И пару шагов назад, потирая горящие руки, я невольно сделала. Отступила, врезаясь и оглядываясь на Макарыча, на стоящего рядом с ним мрачного декана.
Не извинилась.
Я лишь спросила растерянно:
— Потоцкий? Почему Потоцкий?
Я спросила потерянно и жалко.
Мелькнуло враз и вдруг…
Глеб Александрович… Потоцкий.
Александр Потоцкий.
«На Сашку Потоцкого, похоже, дело заведут. Мы вчера разговаривали. Я ему звонила, надо было больного к ним перевести».
«Вчера был вынесено решение по громкому делу врачей Кушелевской больницы. Напомним, что их обвиняют в смерти тридцати однолетней молодой женщины, у которой осталось двое детей. Она погибла из непрофессиональных действий и фатальной ошибки, которую допустили во время операции…»

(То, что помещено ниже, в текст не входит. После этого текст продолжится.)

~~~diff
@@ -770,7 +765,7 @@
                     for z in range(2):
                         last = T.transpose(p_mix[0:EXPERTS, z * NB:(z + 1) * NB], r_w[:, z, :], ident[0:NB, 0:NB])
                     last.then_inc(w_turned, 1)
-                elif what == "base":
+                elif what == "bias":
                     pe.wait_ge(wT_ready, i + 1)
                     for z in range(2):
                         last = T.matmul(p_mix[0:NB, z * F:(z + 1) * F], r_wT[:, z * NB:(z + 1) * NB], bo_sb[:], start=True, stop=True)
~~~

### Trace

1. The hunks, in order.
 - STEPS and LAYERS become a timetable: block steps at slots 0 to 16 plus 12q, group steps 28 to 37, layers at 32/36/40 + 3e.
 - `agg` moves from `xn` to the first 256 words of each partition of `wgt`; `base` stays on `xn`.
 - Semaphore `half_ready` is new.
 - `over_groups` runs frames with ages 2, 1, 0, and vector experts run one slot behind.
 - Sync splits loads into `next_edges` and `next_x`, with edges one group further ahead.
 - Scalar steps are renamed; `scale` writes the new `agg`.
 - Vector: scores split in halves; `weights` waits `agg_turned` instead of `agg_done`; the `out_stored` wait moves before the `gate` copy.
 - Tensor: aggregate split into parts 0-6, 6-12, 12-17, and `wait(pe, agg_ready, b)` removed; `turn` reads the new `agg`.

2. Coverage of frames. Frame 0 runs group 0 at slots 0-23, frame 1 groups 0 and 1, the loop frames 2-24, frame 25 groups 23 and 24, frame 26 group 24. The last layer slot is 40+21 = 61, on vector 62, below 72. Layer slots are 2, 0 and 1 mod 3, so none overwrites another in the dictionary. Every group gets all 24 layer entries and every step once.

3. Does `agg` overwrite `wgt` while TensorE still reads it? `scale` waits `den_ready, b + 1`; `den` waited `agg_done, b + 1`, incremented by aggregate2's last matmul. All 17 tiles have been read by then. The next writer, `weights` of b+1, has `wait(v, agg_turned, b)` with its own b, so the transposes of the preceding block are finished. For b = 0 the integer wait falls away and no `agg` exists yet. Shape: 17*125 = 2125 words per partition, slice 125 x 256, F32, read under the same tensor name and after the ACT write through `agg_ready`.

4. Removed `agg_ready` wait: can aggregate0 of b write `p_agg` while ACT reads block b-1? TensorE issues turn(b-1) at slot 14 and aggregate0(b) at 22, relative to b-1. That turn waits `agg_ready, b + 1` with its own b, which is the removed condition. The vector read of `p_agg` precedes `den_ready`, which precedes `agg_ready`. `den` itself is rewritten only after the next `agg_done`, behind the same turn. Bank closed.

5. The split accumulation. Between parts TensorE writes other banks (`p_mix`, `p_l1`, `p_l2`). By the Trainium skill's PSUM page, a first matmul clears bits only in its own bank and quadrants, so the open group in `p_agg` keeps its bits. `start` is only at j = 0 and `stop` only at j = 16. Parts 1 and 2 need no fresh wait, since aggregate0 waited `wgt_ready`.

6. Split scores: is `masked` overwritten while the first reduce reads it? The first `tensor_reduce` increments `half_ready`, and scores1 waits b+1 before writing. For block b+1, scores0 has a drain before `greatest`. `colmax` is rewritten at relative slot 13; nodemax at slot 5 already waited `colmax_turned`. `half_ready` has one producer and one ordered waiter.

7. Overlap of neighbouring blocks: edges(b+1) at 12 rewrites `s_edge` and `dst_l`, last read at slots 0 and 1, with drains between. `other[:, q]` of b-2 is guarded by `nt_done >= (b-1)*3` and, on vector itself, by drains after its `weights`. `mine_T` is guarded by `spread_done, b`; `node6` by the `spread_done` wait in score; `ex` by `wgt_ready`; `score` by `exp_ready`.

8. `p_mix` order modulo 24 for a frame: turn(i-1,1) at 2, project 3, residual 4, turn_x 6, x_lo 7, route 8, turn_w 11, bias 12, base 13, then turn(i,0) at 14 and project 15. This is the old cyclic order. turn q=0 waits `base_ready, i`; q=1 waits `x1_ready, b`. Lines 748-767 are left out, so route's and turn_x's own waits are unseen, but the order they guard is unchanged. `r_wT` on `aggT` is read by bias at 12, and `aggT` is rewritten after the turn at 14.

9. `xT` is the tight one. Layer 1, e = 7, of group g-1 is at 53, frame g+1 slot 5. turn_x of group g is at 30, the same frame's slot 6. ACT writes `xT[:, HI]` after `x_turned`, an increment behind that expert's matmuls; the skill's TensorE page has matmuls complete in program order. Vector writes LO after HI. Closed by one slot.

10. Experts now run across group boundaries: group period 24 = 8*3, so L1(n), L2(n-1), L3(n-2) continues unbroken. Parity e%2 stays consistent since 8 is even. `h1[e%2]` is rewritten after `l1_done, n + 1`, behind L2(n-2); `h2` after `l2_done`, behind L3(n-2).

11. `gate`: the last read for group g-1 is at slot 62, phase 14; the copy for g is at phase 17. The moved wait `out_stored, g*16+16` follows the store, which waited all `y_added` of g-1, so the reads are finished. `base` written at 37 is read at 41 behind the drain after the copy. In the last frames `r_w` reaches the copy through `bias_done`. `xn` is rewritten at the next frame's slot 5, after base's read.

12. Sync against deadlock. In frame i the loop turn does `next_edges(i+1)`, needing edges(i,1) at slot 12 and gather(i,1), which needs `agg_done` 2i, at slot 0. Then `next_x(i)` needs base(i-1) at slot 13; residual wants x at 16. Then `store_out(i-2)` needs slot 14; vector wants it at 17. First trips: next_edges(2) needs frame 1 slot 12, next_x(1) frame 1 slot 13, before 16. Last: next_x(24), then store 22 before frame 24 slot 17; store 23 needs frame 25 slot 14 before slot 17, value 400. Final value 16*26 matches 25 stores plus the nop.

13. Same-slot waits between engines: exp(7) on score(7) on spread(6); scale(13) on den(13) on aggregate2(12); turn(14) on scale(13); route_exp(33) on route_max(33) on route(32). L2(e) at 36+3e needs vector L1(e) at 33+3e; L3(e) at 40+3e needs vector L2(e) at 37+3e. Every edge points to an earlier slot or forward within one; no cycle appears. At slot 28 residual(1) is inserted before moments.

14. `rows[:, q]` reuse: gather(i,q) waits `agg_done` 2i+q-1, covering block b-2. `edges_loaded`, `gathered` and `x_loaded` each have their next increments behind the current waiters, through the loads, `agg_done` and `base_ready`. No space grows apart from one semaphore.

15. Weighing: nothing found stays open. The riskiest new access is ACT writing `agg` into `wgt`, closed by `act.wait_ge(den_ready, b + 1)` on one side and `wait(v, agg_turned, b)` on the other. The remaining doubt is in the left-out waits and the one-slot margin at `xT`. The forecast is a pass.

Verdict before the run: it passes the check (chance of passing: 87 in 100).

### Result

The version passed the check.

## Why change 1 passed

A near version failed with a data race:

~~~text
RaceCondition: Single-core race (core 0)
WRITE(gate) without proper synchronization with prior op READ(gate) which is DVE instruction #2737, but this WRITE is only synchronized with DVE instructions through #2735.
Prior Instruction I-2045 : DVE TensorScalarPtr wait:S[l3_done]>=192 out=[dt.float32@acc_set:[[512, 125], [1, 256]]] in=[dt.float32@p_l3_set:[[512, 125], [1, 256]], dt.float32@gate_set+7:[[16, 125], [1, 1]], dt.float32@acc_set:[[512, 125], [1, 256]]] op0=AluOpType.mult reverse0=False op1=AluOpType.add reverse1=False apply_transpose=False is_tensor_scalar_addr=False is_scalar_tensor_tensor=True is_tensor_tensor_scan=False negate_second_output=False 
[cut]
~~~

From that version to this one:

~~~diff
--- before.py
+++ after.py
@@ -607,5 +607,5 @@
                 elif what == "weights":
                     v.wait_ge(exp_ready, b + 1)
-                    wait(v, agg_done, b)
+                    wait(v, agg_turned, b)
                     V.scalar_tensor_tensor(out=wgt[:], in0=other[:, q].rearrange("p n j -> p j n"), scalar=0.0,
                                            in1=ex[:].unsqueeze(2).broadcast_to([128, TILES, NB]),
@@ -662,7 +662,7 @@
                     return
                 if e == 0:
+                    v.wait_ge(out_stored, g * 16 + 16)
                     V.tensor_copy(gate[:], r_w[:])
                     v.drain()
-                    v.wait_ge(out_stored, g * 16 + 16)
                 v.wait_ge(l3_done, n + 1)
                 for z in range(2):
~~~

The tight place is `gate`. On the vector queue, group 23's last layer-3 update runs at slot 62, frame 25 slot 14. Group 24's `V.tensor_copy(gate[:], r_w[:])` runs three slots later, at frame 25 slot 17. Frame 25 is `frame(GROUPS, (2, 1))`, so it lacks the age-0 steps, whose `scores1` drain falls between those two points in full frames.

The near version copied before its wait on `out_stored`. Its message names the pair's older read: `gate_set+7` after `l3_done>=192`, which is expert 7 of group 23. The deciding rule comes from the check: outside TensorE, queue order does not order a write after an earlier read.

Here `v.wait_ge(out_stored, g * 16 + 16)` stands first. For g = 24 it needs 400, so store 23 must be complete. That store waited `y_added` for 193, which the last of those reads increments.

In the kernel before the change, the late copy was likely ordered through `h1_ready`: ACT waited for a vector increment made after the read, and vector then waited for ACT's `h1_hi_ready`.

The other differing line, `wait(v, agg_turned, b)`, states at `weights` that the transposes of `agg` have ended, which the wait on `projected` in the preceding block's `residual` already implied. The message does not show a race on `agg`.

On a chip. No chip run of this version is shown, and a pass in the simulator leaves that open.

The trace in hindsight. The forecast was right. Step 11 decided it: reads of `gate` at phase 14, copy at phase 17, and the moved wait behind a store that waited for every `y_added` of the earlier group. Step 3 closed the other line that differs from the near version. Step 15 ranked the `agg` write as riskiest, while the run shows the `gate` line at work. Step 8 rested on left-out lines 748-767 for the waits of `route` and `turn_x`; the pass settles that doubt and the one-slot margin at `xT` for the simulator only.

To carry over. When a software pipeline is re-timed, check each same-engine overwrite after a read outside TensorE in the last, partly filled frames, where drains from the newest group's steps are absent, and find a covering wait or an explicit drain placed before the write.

«Мам, ну это несправедливо! Никто не виноват! Так нельзя!!! Да у всех умирают, все ошибаются. Где-то всё ж исправляют и спасают, а где-то — нет. Это… нормально, не может быть иначе! Для нежных натур это, может, чудовищная нормальность и правда, но, извините, какая есть! Врачи не боги!»
«Мы довольны приговором суда, хотя таких врачей, я считаю, надо казнить. Кто мне вернет жену?»
«А у твоего Потоцкого есть семья?»
«Да, кажется. Он про сына как-то говорил. Алинкин ровесник или чуть постарше. Представляете, с детства в модельной школе учился. Тут в показе участвовал то ли в Риме, то ли в Пизе. Сашка не знает: гордиться или ругаться. Он-то думал, что тоже врачом будет».
«Безусловно, мы будем подавать на апелляцию. Мои подзащитные своей вины не признали. Вся медицинская помощь была оказана своевременно и в надлежащем объеме…»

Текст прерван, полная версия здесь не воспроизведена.